You may have heard the saying that if you put in 10 percent of your effort on the front end, it will pay you back by helping you avoid 80 percent of the problems on the back end. Or as I remind my clients, an ounce of pre-framing is worth a pound of reframing.

1) Frame your point of view.

Executives who come to the stakeholder conversations without a clear perspective are missing their best opportunity to shape the dialog going forward. Too many times they just show up with a pen and legal pad or laptop to take notes. In order to conduct a thorough interview you need to be prepared with probing questions.

2) Come Away with Deeper Insight

To take full advantage of the opportunity, you need to ask yourself what kind of information you intend to obtain during that preliminary conversation. Figure out what you do not know, that you need to know, before you go. That way you’ll leave the meeting with valuable answers.
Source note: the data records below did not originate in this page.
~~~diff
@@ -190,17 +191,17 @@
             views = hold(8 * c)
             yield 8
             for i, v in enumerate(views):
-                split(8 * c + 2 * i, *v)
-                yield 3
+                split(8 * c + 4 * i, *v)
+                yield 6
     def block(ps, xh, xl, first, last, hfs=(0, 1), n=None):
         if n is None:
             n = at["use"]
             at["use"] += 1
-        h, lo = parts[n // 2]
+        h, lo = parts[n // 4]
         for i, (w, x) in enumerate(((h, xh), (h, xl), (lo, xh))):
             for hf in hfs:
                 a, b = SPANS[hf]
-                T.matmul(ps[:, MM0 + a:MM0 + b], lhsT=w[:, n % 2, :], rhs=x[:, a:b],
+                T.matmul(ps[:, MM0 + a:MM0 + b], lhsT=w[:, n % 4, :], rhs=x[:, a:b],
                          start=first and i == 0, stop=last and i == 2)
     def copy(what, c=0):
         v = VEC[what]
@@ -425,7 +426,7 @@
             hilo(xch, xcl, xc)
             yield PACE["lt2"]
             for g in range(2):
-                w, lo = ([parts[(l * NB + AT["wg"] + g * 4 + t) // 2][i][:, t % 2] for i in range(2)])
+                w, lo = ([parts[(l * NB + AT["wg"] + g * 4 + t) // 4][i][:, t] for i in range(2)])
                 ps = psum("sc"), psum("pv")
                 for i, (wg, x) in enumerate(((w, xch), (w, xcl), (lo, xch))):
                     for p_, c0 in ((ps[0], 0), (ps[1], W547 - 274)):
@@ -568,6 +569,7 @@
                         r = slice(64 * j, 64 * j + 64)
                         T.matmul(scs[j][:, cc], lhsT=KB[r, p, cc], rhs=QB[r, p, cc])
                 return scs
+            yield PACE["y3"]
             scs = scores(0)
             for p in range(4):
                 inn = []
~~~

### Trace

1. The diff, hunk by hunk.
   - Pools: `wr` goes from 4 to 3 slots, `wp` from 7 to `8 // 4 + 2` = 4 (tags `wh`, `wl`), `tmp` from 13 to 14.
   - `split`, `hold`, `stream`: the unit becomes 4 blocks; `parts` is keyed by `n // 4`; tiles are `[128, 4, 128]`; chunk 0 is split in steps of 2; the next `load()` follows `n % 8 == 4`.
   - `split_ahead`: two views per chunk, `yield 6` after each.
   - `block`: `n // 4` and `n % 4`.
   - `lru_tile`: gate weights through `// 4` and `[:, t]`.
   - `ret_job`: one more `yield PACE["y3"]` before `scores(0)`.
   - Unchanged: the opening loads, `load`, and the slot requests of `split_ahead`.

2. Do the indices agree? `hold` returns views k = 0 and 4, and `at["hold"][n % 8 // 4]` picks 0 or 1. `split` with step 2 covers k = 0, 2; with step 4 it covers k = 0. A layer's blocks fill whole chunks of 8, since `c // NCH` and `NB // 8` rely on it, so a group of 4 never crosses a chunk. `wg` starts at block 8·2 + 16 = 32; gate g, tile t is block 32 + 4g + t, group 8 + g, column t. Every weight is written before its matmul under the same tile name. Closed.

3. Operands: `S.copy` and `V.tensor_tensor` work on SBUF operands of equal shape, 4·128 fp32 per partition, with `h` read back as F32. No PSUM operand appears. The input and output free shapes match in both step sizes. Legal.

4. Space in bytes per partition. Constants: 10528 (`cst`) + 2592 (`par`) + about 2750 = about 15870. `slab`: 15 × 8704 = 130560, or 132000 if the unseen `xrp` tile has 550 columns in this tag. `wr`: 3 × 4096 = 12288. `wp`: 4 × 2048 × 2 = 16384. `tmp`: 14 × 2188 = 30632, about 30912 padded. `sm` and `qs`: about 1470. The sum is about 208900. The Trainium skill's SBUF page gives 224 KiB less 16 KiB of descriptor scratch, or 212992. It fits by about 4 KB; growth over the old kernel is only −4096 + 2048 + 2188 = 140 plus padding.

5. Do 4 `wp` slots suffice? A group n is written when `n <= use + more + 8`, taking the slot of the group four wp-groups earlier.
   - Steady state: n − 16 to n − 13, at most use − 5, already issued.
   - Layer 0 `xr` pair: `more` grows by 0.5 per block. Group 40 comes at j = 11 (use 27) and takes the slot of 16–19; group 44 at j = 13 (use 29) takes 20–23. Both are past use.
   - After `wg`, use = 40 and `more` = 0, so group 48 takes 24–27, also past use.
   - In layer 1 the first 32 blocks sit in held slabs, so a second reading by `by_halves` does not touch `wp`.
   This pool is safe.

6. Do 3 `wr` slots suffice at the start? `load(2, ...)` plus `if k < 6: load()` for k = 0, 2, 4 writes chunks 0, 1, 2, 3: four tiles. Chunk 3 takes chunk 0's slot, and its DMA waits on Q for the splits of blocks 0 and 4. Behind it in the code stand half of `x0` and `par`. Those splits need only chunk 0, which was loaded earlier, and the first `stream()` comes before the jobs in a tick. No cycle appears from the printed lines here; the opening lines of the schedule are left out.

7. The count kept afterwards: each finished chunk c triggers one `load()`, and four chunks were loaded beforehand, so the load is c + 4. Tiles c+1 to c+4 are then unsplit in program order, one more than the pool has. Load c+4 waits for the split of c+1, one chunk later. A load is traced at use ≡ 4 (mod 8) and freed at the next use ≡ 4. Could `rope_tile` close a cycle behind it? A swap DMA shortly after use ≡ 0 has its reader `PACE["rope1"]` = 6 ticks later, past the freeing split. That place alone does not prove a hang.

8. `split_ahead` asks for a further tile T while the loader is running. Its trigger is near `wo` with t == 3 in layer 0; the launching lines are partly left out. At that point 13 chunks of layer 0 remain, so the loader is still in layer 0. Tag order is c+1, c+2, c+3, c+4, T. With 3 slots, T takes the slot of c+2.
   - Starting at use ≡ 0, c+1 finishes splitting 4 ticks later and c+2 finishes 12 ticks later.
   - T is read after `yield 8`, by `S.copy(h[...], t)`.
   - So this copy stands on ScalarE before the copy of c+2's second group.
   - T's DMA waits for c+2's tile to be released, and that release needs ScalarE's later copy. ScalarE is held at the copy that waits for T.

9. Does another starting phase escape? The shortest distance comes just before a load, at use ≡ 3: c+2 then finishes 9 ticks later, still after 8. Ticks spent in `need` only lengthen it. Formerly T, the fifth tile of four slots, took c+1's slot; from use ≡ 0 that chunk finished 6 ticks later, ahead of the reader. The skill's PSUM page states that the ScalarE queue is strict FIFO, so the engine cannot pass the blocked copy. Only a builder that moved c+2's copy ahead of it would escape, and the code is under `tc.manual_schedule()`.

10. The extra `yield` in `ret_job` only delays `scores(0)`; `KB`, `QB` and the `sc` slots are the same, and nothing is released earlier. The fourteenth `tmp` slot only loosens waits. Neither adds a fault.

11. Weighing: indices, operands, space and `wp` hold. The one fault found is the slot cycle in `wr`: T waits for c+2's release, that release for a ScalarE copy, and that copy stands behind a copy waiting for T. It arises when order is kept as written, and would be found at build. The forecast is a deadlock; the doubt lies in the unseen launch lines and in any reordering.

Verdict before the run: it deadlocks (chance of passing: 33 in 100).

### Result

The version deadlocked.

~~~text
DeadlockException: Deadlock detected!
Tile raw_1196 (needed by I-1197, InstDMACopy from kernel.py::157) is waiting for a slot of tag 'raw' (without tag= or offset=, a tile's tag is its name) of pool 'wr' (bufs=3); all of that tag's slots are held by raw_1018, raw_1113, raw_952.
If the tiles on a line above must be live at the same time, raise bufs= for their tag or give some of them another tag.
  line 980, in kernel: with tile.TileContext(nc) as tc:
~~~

3) Study the Stakeholder’s Business

Familiarize yourself with their business philosophy, model, and process. Analyze their corporate or departmental DNA. Find out what they do and how they do it. That will shed light on how you can provide assistance to ensure they do it better and more profitably.

Manage Expectations

Don’t enter the negotiations from a position of disadvantage that could set yourself up for failure. Articulate to them from the onset that they need what you bring to the table. Then establish reasonable and actionable expectations and timelines for what you can and will deliver, and what they need to do to fulfill their role in the process.
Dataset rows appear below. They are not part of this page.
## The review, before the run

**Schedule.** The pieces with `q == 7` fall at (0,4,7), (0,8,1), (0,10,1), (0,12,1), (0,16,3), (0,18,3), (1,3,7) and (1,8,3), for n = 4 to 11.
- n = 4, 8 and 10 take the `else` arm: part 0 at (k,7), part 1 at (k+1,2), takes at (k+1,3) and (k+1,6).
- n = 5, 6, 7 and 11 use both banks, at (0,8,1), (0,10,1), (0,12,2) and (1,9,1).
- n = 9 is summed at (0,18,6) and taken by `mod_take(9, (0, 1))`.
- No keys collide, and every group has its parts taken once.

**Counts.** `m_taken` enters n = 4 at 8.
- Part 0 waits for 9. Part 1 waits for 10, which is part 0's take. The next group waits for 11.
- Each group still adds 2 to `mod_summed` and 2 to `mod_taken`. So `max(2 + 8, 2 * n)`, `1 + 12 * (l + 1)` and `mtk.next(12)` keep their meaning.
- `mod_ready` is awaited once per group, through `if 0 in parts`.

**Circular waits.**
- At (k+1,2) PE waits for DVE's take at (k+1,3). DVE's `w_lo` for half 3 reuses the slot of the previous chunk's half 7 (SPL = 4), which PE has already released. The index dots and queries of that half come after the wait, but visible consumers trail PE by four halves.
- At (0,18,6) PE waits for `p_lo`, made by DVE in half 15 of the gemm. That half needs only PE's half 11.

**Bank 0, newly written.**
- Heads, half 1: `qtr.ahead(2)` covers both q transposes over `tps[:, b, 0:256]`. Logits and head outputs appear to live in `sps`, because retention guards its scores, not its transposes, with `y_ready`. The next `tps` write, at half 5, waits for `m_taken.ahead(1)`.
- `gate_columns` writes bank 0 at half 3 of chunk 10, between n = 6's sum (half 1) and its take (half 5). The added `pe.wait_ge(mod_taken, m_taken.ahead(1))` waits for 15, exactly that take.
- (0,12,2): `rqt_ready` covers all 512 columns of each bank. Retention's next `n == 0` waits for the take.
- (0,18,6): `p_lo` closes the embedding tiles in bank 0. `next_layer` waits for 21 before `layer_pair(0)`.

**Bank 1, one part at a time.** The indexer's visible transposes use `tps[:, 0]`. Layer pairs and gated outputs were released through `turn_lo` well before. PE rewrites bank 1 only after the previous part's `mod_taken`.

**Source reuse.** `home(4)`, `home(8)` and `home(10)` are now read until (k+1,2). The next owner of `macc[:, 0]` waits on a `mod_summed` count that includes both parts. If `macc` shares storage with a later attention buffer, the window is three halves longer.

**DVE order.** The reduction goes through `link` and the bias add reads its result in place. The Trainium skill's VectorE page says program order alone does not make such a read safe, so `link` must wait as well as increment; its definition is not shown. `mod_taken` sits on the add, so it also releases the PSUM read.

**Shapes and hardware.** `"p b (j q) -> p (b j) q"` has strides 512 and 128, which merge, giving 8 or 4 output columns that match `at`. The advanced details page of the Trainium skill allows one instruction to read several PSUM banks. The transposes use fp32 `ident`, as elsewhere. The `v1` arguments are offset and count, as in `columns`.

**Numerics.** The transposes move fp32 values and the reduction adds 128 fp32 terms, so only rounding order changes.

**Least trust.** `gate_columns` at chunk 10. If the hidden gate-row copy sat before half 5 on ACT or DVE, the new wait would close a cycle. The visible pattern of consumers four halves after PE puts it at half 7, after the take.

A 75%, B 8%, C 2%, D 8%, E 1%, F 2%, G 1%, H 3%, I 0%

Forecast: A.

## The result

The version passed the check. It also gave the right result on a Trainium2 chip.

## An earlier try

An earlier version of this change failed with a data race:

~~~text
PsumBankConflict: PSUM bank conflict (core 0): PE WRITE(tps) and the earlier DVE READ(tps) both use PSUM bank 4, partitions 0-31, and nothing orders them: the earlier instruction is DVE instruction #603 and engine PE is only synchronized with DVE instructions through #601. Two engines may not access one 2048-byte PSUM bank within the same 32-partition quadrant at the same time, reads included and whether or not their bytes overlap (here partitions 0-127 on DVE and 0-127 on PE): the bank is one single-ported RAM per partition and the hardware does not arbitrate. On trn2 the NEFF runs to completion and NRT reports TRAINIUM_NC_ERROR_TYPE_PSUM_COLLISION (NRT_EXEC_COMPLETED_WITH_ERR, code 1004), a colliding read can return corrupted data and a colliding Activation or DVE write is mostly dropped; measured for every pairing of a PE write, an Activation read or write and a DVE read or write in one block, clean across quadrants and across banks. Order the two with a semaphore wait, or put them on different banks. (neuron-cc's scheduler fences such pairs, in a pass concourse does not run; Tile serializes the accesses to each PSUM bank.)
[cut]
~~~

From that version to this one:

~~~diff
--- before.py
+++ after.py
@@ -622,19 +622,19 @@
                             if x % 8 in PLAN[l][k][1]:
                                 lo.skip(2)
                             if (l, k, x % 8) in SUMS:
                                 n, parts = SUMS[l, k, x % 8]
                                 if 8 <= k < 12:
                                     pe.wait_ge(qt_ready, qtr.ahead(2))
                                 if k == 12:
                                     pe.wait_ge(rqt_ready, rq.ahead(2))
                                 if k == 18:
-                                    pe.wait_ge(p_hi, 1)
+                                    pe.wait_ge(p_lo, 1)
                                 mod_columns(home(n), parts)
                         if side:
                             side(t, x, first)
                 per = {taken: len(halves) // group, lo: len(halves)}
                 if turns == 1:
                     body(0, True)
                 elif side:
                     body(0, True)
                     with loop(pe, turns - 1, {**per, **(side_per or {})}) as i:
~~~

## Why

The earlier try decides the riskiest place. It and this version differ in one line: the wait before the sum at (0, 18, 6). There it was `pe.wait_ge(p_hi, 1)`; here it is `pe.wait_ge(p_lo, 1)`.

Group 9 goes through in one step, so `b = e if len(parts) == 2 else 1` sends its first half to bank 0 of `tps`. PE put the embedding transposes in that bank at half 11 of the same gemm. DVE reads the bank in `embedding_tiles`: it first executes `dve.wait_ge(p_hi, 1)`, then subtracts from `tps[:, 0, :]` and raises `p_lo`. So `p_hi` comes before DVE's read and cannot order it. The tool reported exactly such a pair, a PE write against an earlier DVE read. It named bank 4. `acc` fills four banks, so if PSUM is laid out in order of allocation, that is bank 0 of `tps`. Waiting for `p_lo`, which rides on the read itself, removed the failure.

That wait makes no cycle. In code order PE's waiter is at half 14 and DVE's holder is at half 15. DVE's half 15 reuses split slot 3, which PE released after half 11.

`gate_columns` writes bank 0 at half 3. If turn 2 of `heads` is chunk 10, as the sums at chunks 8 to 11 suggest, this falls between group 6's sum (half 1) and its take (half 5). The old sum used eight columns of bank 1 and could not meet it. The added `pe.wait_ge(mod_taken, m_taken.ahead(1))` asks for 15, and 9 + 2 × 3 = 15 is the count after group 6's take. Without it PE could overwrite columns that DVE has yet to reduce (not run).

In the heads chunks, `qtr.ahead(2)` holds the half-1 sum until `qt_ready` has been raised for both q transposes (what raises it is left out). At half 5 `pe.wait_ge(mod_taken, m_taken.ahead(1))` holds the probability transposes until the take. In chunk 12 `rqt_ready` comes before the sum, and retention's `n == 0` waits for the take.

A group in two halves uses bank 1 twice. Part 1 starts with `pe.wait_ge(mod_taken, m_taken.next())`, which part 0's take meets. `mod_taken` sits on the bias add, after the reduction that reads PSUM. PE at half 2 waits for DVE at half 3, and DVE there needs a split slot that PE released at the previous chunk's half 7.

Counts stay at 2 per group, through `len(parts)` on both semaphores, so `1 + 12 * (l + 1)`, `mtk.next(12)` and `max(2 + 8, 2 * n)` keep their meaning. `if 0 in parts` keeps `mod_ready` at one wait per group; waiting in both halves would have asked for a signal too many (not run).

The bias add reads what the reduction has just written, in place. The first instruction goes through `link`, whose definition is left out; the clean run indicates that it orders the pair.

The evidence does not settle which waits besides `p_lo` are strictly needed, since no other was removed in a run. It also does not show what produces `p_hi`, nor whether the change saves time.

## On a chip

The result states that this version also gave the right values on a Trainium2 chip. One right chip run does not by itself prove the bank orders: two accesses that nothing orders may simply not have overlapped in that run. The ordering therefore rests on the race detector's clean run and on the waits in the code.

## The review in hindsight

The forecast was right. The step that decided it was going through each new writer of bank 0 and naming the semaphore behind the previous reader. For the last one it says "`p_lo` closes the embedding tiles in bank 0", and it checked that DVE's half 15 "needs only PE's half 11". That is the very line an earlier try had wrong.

1) It’s a 2-way conversation.

Don’t show up only to take notes regarding their needs and objectives. That’s important. But you need to also keep your own goals in mind. This kind of planning is more about comparing notes and negotiating your responsibilities than it is about delivering a sales pitch.
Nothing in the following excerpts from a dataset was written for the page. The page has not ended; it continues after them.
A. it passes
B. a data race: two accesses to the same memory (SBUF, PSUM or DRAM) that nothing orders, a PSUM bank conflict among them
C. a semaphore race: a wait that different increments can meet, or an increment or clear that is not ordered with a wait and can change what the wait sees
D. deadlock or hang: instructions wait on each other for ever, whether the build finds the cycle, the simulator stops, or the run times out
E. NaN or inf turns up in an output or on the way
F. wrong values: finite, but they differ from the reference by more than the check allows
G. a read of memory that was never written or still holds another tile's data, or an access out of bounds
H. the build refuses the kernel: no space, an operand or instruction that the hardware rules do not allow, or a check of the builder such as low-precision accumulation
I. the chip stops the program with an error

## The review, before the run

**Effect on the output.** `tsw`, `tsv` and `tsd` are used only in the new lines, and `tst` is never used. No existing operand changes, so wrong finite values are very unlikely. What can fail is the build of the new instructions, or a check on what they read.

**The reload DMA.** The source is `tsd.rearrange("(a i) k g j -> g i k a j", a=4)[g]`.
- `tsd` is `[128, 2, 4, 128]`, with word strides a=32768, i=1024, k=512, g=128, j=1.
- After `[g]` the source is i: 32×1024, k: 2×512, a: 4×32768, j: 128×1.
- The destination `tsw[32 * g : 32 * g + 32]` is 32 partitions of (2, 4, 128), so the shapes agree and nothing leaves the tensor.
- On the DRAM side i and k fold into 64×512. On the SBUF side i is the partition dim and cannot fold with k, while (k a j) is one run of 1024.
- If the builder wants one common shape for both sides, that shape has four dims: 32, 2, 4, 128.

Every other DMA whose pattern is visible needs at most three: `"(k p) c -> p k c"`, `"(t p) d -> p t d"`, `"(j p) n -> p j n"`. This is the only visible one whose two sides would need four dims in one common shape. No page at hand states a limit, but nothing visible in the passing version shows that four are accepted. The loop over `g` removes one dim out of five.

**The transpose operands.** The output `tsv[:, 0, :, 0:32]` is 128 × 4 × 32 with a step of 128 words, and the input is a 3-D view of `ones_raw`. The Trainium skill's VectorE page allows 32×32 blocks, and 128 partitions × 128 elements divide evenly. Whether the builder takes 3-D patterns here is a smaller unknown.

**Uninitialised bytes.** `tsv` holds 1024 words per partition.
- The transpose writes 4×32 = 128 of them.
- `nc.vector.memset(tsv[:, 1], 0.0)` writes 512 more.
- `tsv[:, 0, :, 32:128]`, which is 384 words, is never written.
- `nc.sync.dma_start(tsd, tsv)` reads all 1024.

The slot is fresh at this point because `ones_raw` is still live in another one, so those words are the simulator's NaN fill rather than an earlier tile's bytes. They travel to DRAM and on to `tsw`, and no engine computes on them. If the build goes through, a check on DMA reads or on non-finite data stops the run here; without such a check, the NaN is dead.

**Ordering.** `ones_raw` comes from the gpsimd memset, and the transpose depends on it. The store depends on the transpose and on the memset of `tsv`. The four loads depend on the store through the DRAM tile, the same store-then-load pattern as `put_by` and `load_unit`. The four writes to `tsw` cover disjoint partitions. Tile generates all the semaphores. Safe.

2) Seek supportive alignment.

By illustrating how your strengths can support their areas of perceived weakness, you effectively demonstrate how working with you will improve their performance and productivity.

3) Make it a joint venture.

Make sure that whenever necessary, you assert yourself in order to formulate an agreement with realistic expectations. Shape your exchange of ideas around the sustainable framework of joint collaboration, not just a one-off transaction.

You’re the Expert in the Room

Since you are the expert, you need to act with confidence and authority. If you’ve done your background work before sitting down with the stakeholder, that should come naturally. You’ll have the poise and leadership presence to contribute persuasive insight.

1) Know your value.

Don’t succumb to small thinking and wonder “Why on earth would I ever challenge what a stakeholder asks of me or presents to me?” Instead, take an inventory of the valuable services that you are rendering and realize how it benefits them to agree to what you propose.

2) They need you as much as you need them.

Identify with the role of being a positive conduit for your stakeholders. You are going to help them meet their goals in ways they cannot do on their own. They need you, and all it takes to influence them to say “yes” is for you to show them why that’s true and practical.

3) Own your expertise.

As the expert, you will assert yourself and point out why your diagnosis is correct and in your stakeholder’s best interest. You may need to gently push back against your stakeholders during negotiations and demonstrate thought leadership. But as long as you continue to view the situation from the authentic role of their advisor, you’ll be convincing.

Understanding how to engage stakeholders in this way is the linchpin for success. Distinguish your organization from competitors who are still working from a narrow transactional mindset that limits the strategic development of more meaningful stakeholder rapport.